Israeli Universities Hit by Supply Chain Cyberattack Campaign

Iranian hacktivists executed a supply chain attack on Israeli universities by initially breaching systems of a local technology provider to the academic sector.

The self-styled Lord Nemesis group boasted online that it used credentials snatched from Rashim Software to break into the systems of the vendor's clients, universities, and colleges in Israel. The hack-and-leak operation began on or around November 2023, according to Op Innovate, an incident response firm that assisted one of the victim universities. According to the firm, it is "highly likely" that student data of that institution was exposed as a result of the cyberattack.

Rashim — a provider of academic administration software, including a student-focused CRM package — did not respond to inquiries from Dark Reading on the alleged breach.

Hacking Weak Access Controls

In a detailed blog post, Israeli security consultancy Op Innovate said the hacking operation on Rashim relied on a combination of weak access controls and shaky authentication checks.

Rashim kept an admin user account on at least some of its clients' systems, Op Innovate found. "By hijacking this admin account, the attackers were able to access numerous organizations by using their VPN [virtual private network] that relied on the Michlol CRM [customer relationship management], potentially compromising the security of these institutions and putting their data at risk," the IR and consulting firm wrote in its report.

Stronger authentication controls would normally offer a barrier against this kind of attack, but Rashid relied on email-based authentication. So after the attackers compromised Rashim's Microsoft Office365 infrastructure as part of a wider attack targeting its databases and other systems, email authentication fell apart as a defense.

Nemesis Kitten

On March 4, four months after the initial breach, Lord Nemesis used its access to Rashim's internal Office365 infrastructure to send the software company's clients, colleagues, and partners a message from the company's email account announcing that it had "full access to Rashim's infrastructure."

The Iran-based hacktivists separately uploaded videos that purportedly document how they were able to delete branches from Rashim's databases. They also leaked personal videos and images of Rashim's CEO in an apparent attempt to harass and intimidate the company.

Lord Nemesis, also known as Nemesis Kitten, initially emerged in late 2023, and the Rashim breach represents the newly formed group's first significant cyberattack.

Roy Golombick, CMO at Op Innovate, told Dark Reading that exactly how the attackers first gained entry to Rashim Software's systems remains confidential due to an ongoing investigation into the incident.

Golombick shared some details of the hacktivists' tradecraft, however. "The group used a known malicious IP from a local proxy server to Israel, thus overriding geo-blocking. This IP provided our research team with a valuable IOC [indicator of compromise] to identify access attempts," Golombick explained.

Op Innovate was able to confirm that Lord Nemesis operatives had successfully hijacked the admin account of Rashim Software, which held privileged access to the institute's student CRM system.

"Exploiting these elevated credentials, the attackers connected to the institute's VPN outside of regular business hours and initiated data exfiltration," according to Op Innovate's report.

Log analysis revealed that the attackers had targeted servers and databases, including a SQL server containing sensitive student data. However, Op Innovate was unable to find definitive proof that personal student data was stolen as a result of the attack, but nonetheless concluded that such sensitive information likely was exposed.

The cyberattack appears limited to entities in Israel. "To our knowledge, and based on the attacker group's Telegram channel, it appears that the attack specifically targets Israeli organizations," Golombick says.

Software Supply Chain Risk

The attack illustrates the risk to organizations stemming from their reliance on third-party vendors and partners.

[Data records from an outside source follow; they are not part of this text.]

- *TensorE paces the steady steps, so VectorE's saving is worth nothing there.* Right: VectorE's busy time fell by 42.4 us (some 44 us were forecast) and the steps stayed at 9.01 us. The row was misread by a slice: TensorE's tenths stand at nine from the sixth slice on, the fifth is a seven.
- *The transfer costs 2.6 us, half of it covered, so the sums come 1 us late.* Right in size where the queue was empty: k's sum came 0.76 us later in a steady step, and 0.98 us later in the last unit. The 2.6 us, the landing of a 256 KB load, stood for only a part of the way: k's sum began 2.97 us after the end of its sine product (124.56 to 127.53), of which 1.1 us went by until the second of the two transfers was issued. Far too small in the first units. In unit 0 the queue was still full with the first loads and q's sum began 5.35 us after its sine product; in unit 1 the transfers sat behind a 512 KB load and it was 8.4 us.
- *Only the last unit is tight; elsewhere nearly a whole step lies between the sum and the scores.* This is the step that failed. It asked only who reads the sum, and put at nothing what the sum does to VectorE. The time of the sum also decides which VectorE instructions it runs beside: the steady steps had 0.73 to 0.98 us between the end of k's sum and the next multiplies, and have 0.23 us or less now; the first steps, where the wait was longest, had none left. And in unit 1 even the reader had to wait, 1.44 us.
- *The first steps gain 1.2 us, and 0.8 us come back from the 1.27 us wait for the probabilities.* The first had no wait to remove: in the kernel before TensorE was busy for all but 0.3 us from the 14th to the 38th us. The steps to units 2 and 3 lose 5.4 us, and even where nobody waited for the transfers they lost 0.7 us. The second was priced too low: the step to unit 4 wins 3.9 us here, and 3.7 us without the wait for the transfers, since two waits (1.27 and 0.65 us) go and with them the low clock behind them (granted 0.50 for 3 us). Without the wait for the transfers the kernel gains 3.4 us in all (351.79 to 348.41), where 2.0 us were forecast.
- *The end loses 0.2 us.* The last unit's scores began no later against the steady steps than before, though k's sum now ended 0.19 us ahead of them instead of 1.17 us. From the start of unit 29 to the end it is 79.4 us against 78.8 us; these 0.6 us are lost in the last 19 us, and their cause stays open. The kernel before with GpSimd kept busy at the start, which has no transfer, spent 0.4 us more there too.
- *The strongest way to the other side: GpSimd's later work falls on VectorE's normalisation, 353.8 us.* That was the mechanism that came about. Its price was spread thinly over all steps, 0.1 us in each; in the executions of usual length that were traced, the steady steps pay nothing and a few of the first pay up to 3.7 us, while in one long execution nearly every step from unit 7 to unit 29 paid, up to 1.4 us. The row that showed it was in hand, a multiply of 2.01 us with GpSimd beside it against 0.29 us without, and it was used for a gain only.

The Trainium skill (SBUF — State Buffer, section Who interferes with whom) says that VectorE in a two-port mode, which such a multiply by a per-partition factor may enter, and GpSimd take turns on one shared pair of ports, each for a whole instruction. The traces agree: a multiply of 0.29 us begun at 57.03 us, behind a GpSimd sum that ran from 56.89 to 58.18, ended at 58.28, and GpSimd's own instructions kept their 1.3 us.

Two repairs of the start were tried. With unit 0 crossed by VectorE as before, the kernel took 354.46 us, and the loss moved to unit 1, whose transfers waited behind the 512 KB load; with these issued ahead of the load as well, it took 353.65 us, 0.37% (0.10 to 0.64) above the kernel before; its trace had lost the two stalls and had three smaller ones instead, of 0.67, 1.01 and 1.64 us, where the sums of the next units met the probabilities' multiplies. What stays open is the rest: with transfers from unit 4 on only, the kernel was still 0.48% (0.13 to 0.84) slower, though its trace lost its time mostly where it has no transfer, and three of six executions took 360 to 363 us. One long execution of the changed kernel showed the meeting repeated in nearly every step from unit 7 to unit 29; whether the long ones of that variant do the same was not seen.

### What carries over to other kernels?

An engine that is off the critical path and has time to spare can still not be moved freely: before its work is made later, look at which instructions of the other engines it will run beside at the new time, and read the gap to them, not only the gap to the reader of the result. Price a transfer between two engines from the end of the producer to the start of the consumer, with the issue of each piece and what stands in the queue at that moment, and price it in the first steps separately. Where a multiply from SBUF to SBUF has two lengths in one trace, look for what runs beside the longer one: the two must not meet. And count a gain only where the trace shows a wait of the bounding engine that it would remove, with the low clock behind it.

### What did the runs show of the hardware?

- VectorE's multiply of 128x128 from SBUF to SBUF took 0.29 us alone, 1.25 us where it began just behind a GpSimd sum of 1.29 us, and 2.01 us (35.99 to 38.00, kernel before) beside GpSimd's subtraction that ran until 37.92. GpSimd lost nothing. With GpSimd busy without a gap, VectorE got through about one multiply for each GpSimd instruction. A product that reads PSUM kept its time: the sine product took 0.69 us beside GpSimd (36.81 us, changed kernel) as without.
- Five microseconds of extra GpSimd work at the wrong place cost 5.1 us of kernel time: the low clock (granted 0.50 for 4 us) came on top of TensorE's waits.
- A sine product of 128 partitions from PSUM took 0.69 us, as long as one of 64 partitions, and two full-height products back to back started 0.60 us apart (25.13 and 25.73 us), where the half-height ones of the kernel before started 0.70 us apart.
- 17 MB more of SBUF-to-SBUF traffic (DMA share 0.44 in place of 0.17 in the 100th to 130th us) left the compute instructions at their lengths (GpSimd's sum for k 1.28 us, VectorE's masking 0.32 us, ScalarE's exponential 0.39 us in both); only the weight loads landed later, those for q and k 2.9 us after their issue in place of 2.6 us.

Rather than hitting a targeted organization directly, attackers are increasingly finding it easier to breach software or technology suppliers through supply chain attacks that provide them a steppingstone to multiple prospective victim networks.

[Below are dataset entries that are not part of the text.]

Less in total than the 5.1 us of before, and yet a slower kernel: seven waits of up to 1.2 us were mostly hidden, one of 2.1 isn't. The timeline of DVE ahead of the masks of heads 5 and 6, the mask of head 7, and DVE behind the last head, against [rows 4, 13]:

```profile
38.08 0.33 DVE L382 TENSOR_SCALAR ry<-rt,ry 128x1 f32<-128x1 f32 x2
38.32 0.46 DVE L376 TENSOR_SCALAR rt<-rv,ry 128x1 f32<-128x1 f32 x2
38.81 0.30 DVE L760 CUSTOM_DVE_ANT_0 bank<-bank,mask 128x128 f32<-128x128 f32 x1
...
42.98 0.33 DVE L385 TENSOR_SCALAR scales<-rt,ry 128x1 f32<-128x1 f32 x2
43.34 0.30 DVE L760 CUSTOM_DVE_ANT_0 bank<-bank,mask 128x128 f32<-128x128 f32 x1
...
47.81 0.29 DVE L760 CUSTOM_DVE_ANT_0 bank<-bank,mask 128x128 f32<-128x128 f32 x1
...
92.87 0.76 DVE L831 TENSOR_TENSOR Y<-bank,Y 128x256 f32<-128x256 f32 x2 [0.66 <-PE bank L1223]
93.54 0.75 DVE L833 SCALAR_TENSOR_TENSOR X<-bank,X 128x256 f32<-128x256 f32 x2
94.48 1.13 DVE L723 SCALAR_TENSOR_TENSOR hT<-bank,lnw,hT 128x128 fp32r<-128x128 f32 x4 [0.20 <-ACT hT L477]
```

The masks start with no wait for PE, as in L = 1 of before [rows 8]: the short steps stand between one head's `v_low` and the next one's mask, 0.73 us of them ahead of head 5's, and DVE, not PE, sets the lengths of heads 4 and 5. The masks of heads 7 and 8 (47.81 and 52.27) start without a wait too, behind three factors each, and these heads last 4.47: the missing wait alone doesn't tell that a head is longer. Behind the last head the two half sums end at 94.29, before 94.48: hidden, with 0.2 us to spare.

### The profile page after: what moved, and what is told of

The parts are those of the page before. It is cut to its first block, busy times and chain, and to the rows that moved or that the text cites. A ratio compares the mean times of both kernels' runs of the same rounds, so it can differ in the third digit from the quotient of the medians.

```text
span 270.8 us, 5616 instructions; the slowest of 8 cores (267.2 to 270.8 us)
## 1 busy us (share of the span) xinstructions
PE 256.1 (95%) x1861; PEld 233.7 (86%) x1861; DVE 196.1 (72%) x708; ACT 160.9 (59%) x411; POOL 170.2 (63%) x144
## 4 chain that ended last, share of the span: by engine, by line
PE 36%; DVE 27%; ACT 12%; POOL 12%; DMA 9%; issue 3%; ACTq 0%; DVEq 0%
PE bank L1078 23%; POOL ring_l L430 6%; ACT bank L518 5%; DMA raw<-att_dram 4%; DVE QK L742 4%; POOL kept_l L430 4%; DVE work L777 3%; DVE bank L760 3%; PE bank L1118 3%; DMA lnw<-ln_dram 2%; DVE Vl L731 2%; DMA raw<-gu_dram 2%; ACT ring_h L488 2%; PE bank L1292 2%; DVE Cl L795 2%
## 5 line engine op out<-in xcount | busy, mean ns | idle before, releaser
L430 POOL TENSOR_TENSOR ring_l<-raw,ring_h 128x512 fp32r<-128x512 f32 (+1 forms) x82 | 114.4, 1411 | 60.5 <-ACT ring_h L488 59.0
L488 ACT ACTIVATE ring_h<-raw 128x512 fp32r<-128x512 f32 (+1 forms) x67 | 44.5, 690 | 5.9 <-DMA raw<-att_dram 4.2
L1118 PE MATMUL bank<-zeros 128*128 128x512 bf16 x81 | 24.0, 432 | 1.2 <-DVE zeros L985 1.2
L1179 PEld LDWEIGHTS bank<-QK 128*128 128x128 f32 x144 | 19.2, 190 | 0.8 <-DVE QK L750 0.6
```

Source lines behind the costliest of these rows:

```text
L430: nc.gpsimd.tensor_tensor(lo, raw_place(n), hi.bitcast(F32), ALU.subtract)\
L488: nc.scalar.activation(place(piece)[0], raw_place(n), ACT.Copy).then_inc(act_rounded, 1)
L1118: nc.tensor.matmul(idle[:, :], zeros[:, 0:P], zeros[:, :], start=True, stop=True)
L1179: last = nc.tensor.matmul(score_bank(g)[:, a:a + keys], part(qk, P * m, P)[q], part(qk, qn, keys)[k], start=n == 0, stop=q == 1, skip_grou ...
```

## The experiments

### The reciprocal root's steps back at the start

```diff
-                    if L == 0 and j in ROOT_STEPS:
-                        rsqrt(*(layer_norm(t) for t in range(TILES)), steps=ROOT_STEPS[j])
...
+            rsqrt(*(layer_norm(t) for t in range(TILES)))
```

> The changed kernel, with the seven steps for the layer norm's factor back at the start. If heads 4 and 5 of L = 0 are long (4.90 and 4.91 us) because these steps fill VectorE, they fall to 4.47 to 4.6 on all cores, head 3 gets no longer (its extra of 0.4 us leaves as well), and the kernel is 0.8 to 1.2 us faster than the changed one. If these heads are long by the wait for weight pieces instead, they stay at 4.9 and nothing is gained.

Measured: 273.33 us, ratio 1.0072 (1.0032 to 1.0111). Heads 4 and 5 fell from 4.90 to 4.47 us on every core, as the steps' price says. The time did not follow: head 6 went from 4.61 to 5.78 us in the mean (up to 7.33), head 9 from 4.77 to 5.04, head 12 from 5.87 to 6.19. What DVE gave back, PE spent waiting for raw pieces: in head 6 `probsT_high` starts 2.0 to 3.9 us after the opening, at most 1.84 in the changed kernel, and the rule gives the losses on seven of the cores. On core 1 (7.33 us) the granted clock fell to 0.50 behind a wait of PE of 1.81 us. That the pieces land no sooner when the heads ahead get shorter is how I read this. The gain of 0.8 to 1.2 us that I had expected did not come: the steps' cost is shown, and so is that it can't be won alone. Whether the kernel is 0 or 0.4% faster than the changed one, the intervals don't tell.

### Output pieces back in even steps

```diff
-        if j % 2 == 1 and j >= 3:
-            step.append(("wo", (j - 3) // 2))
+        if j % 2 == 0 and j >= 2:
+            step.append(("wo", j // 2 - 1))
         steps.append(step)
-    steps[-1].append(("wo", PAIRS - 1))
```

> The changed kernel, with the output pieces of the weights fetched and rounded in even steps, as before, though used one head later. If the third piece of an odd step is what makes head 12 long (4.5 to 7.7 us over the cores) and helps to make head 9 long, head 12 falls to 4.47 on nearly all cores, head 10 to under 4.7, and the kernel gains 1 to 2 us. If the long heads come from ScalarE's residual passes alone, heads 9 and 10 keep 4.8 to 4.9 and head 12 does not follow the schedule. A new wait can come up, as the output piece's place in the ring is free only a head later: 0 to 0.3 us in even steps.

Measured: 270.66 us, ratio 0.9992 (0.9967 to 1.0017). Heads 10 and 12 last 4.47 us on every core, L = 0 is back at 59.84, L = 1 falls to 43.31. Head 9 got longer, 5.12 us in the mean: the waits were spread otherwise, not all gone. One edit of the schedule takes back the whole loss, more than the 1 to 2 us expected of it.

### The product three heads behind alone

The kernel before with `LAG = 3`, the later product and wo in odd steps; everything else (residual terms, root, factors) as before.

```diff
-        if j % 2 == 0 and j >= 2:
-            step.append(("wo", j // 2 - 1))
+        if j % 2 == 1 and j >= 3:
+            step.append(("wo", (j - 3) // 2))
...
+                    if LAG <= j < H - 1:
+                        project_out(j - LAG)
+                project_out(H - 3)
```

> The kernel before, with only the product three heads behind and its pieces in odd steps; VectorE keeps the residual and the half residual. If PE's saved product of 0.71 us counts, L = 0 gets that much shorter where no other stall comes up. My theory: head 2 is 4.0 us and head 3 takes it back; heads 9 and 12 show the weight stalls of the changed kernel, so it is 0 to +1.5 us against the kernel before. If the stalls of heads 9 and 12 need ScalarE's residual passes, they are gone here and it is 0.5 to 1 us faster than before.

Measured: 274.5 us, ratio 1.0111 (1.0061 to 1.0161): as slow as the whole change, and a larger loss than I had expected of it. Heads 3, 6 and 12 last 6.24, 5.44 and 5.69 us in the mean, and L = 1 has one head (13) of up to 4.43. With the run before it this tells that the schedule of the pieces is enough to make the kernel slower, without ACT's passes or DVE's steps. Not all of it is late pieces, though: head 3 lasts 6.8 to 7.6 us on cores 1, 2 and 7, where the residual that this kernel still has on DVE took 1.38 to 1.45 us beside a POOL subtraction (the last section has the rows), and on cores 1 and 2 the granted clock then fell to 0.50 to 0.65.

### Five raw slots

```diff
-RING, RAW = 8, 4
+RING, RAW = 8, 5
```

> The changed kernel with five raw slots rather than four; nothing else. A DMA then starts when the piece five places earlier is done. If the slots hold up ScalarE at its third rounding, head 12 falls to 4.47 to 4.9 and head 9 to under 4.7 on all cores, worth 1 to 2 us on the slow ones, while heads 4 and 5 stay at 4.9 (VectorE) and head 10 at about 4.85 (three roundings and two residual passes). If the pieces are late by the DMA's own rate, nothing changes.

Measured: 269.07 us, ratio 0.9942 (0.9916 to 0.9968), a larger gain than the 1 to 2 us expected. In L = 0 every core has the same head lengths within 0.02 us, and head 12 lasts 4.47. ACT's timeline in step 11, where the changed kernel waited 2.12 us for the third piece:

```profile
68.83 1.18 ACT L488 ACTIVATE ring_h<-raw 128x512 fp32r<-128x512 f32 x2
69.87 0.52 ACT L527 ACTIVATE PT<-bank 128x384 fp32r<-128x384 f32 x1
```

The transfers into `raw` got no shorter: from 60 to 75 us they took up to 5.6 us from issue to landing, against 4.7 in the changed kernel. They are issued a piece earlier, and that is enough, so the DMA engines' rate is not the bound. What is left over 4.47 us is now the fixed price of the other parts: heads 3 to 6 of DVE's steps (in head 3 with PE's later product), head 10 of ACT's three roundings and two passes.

Golombick compared the attack on Rashim and its customers to the earlier "Pay2Key" campaign launched against the Israeli shipping and logistics sector in December 2020. Both incidents illustrate the importance of taking proactive steps to minimize supply chain risk.

"This includes implementing MFA [multi-factor authentication] on all users, not least those used by third party vendors, and monitoring accounts for suspicious behavior such as out-of-hours activity" and other red flags, Golombick advises.

Not surprisingly, he also recommends having a reputable IR firm on retainer "to ensure swift response to make those early critical hours count," he says.